Whichever lines of the entries hold the word "check" should be identified and copied.
»»
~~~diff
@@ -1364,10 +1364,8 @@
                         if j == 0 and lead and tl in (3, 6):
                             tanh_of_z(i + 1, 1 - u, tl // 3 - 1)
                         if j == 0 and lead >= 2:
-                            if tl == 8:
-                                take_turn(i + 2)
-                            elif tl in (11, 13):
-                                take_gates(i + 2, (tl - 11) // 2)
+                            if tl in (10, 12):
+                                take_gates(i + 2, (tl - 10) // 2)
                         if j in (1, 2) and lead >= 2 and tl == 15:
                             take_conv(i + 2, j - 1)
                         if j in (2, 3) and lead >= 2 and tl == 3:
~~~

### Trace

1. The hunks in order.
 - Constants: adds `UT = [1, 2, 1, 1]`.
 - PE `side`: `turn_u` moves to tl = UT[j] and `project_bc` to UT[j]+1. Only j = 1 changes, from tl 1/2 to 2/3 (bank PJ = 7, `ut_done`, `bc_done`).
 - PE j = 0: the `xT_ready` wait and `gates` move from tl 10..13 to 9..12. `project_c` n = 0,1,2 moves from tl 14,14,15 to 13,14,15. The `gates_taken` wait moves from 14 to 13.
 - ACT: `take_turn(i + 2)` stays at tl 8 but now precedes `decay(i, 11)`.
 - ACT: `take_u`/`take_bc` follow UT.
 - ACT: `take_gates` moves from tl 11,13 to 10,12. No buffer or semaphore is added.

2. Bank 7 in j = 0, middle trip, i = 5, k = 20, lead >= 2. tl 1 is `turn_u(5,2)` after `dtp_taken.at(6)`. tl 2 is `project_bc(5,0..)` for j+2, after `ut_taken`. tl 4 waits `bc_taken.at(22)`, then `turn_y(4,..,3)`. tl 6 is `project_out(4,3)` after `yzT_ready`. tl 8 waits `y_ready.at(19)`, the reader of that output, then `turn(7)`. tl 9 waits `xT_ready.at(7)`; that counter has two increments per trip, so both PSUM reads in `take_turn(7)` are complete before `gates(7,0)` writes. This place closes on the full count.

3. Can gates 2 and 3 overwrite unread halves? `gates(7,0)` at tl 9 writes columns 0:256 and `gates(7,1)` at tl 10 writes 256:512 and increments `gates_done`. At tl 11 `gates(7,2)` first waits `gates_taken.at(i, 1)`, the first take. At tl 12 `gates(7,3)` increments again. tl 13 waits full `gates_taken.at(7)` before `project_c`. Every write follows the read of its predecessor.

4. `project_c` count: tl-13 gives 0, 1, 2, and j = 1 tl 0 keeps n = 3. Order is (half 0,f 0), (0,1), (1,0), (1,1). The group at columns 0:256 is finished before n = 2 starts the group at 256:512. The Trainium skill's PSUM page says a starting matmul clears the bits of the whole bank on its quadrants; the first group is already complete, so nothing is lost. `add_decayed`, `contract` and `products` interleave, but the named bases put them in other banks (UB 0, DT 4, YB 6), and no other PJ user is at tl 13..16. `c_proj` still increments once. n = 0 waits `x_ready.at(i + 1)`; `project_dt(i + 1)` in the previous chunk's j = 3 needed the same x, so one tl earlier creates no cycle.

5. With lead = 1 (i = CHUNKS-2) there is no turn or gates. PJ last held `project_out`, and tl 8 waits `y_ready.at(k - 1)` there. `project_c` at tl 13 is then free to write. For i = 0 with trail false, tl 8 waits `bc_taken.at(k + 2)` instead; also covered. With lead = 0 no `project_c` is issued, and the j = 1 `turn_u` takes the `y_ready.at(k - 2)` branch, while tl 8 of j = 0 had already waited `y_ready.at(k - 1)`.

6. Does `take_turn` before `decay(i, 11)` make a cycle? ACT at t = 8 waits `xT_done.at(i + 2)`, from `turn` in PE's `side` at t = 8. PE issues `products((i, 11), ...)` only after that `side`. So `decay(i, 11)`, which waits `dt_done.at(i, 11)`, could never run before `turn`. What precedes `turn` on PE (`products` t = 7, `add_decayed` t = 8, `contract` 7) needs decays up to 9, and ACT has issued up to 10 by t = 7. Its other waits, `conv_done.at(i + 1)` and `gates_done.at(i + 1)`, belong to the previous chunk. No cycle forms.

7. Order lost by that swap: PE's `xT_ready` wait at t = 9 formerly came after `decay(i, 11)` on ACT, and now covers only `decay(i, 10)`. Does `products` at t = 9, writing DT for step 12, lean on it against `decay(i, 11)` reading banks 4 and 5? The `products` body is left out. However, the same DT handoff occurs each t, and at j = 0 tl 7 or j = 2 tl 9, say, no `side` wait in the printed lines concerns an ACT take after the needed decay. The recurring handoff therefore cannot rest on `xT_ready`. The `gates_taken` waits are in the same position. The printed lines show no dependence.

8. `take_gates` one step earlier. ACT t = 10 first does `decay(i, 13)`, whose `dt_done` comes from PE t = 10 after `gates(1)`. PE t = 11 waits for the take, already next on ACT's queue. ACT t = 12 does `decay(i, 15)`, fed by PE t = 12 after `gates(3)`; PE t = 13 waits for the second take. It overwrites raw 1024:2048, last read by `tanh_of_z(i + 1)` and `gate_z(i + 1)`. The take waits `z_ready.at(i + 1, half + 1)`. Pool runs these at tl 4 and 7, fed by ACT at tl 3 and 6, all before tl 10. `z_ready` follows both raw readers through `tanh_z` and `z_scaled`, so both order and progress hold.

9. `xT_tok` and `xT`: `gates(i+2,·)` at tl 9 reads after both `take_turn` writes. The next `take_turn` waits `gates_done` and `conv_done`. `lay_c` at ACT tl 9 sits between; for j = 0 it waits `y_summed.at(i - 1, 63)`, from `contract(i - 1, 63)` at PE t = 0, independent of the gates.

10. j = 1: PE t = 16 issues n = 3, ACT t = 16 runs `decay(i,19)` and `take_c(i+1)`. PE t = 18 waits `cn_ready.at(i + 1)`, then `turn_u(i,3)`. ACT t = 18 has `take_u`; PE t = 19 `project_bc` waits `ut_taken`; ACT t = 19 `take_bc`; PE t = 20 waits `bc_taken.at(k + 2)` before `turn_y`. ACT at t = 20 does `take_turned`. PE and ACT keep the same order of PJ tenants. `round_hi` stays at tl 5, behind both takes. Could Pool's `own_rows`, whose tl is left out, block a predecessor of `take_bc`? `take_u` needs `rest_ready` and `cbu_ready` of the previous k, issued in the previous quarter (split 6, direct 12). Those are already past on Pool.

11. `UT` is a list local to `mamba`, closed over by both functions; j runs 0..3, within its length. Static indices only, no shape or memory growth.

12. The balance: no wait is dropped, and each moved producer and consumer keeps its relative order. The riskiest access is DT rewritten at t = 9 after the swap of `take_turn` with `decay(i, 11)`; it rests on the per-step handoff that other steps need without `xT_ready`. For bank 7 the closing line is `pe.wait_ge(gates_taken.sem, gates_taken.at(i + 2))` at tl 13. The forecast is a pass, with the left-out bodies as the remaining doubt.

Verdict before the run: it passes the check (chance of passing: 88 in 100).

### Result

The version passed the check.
««
EXERCISE RESULT
Verdict before the run: it passes the check (chance of passing: 88 in 100).
The version passed the check.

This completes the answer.